Detalles más cerca de la fantasía de «Star Wars», las aberrantes peripecias futuristas italianas (al estilo de «Los Nuevos Bárbaros» o «2.019: Tras la Caída de New York») o los cómics de «2.000 A.D.», que convierte todo en un autoparódico y delirante festival «sci-fi» sin parangón. Al final lo que queda es una sucesión de masacres de enemigos sin importancia, explosiones por doquier, mucho efectismo cutre y finales previsibles…aunque con un par de giros que ni tan siquiera yo esperaba; Gary Watkins, el más carismático de todos los actores que trabajaron con el director (después de David Carradine), se esfuerza lo que puede.
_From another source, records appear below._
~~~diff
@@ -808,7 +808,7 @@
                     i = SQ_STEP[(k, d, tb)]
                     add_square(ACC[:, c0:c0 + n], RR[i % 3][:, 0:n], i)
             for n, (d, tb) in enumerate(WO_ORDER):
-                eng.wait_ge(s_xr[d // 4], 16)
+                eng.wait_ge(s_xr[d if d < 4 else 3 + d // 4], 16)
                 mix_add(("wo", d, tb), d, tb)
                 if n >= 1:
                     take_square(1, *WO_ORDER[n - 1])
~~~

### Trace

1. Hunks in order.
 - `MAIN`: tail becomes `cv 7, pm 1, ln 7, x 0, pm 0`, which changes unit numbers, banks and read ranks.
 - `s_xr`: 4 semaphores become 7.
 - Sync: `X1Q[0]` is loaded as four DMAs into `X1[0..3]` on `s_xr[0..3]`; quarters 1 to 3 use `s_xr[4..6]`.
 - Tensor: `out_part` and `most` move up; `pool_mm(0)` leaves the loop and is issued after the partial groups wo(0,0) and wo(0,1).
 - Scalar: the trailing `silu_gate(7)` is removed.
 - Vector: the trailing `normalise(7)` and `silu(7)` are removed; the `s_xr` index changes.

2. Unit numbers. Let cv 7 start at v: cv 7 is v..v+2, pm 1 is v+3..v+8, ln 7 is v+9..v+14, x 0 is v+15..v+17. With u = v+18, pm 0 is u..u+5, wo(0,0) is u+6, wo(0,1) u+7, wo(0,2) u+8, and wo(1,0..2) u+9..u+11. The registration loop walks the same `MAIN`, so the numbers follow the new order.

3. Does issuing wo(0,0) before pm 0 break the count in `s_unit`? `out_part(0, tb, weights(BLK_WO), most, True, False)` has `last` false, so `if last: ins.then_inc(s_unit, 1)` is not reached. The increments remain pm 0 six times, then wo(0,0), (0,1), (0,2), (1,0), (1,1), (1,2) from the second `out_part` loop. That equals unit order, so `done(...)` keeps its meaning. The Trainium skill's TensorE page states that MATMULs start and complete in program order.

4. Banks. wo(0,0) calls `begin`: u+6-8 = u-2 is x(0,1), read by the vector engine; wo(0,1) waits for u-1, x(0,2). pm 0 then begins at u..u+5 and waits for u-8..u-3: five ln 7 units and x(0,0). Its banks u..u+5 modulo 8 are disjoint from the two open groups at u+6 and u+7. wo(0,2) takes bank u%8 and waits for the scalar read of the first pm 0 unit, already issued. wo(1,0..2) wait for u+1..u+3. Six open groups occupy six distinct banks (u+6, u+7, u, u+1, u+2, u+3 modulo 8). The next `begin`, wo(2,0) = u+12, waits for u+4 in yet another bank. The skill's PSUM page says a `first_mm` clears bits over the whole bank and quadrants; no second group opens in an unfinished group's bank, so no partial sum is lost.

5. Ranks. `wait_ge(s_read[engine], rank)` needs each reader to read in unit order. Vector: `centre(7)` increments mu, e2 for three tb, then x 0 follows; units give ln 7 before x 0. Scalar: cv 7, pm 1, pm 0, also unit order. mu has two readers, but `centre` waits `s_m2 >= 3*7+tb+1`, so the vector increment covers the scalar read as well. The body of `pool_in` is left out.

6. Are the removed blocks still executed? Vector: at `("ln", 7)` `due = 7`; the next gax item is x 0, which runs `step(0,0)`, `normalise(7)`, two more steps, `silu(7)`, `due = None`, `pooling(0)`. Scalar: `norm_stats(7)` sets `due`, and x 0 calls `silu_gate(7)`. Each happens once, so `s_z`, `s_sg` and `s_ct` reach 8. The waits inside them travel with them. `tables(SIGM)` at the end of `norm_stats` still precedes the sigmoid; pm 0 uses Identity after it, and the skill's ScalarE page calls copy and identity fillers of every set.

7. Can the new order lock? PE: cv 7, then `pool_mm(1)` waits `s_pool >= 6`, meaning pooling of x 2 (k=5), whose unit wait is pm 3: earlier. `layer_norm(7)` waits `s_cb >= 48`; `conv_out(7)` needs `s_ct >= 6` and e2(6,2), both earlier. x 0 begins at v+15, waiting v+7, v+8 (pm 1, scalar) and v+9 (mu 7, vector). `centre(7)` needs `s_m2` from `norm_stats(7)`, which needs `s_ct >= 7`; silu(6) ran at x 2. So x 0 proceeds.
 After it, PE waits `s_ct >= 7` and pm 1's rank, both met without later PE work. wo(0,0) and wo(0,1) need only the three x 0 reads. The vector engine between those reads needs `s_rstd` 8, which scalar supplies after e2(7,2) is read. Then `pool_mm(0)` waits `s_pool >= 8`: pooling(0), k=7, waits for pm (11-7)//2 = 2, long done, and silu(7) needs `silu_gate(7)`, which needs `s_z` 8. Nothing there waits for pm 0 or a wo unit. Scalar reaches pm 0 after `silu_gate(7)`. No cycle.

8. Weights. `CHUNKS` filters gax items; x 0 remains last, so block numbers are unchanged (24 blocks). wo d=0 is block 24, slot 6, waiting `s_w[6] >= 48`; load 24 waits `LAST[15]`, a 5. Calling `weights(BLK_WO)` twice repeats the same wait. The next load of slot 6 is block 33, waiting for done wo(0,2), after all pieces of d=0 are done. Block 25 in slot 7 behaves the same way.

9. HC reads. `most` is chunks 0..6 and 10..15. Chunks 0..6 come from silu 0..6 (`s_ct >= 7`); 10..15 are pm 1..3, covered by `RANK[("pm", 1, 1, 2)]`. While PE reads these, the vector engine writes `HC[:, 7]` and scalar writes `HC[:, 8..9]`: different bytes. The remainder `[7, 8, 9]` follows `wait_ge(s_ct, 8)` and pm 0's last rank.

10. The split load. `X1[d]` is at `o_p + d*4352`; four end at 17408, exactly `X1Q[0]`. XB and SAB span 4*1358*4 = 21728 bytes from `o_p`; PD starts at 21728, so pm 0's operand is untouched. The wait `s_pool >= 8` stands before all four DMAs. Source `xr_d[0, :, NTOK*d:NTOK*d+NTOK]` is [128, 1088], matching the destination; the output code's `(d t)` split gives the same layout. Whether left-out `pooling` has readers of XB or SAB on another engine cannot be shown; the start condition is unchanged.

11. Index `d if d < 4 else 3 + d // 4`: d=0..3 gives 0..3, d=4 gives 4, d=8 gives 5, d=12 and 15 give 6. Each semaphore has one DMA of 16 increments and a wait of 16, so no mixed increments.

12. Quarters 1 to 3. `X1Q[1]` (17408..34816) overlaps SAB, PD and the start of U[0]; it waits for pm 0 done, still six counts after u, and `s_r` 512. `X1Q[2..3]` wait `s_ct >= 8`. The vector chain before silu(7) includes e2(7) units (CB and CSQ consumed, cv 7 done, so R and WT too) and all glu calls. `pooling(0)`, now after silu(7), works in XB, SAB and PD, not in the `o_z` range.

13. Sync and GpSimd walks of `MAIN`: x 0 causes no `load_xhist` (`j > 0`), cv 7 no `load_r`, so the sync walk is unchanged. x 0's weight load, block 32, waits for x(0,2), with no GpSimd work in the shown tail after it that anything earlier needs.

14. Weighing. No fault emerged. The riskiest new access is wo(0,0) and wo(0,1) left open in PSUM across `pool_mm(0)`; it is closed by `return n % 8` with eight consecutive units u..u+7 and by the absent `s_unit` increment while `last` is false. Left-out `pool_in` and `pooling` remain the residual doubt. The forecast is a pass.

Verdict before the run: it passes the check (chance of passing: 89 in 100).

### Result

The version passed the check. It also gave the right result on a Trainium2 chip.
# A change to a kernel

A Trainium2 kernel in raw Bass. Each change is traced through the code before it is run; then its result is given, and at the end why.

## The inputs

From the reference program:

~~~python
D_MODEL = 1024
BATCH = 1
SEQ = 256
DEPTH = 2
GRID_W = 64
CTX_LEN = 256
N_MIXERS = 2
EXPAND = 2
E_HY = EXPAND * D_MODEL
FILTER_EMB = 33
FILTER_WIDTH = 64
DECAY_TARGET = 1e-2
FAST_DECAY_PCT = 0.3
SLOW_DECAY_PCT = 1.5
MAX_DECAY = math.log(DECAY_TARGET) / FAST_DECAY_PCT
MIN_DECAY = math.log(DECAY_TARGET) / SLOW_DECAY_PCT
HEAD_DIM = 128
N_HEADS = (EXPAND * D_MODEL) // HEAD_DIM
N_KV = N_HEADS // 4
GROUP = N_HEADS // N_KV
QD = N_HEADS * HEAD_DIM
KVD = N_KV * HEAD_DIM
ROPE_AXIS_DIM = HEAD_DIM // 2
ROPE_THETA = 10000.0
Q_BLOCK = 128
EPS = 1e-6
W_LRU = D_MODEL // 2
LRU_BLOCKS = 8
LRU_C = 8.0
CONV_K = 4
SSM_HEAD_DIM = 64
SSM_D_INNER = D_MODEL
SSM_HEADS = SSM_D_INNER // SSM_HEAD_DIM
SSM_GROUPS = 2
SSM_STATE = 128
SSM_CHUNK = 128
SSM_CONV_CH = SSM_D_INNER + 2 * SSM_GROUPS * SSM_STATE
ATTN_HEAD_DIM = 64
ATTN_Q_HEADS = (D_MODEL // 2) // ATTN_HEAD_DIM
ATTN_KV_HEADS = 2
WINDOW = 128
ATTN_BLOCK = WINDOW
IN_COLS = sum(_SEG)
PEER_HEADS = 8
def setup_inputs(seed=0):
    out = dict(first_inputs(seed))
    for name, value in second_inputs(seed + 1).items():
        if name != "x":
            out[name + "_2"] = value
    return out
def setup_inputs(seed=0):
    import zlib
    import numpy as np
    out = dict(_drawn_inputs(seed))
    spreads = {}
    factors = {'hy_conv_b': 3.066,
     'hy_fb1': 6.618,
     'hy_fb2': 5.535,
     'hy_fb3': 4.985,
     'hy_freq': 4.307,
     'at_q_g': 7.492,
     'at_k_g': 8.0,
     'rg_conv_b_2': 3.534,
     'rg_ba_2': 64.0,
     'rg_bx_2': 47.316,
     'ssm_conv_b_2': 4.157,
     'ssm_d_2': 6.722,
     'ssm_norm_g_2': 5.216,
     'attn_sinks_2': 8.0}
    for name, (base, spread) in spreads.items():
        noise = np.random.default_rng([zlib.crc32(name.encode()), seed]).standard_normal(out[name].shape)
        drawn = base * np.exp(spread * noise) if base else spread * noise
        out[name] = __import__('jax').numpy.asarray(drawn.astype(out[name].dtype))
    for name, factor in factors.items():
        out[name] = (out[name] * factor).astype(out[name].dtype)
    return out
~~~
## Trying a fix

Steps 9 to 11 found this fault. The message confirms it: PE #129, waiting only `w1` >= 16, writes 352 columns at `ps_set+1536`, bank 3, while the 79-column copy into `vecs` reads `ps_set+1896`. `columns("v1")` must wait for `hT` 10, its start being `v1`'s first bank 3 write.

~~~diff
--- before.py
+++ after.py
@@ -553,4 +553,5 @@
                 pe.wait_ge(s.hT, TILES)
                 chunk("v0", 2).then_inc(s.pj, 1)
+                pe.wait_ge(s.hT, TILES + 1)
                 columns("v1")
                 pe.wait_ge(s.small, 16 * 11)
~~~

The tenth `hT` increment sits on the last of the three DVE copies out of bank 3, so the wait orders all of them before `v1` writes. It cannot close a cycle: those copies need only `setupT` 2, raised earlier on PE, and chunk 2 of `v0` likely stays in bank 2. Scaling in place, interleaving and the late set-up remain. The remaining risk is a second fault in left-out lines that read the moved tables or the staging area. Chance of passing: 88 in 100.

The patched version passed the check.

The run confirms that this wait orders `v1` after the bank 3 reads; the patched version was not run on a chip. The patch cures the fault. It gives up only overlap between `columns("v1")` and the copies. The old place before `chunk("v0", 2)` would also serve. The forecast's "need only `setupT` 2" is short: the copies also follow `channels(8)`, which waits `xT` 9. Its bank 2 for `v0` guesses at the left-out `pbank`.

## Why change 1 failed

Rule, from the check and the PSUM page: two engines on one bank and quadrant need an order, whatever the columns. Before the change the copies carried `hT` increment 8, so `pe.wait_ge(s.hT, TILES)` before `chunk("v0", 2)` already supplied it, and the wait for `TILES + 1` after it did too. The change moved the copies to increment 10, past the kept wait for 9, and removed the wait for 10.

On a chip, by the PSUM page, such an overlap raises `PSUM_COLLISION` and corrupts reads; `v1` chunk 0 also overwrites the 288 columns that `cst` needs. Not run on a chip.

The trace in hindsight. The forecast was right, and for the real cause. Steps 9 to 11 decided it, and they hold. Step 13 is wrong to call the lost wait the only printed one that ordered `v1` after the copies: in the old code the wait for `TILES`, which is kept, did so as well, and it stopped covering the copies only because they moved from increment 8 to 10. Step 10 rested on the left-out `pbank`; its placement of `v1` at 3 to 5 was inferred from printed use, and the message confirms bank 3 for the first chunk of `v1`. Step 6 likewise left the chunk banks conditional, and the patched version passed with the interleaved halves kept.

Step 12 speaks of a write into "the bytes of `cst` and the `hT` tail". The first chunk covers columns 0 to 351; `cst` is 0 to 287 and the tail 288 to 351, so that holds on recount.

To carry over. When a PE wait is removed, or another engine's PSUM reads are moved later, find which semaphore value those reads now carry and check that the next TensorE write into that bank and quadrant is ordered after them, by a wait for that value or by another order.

Héroe cínico a rabiar e implacable en todos los sentidos (especialmente mítico ese instante en que le vemos saltar desde un acantilado y caer de pie en el suelo…¡mientras dispara a los enemigos!) que hasta goza de su pequeña trama amorosa (e inútil, pues se acaba muy pronto…). Después de éste y la muy bien dotada pero mediocre Wiesmeier, unos habituales de Santiago tan pobres como Joe Avellana, Don Gordon Bell y Henry Strzalkowski; y si bien en conjunto sus dones técnicos son de barraca de feria, no puedo evitar sentir un cariño nostálgico por la banda sonora de Chris Young (tan calcada a la de Brian May).

Sí, con todas sus cosas malas, que no son pocas, esta sádica, desvergonzadísima y disparatada aventura es lo más potable y más espectacular (teniendo en cuenta sus limitaciones) filmado por el filipino, se podría decir que su obra culmen, un caramelo para los aficionados al «exploitation» post-apocalíptico y de los ’80.
Lo siguiente que rodaría en este género serían deleznables «corta y pega» de esta obra. Y un servidor si ha de ser sincero la prefiere, pero de lejos, a aquella farsa de George Miller y George Ogilvie con la histriónica Tina Turner…al menos la que nos ocupa me ha hecho reír de manera genuina, y no involuntaria.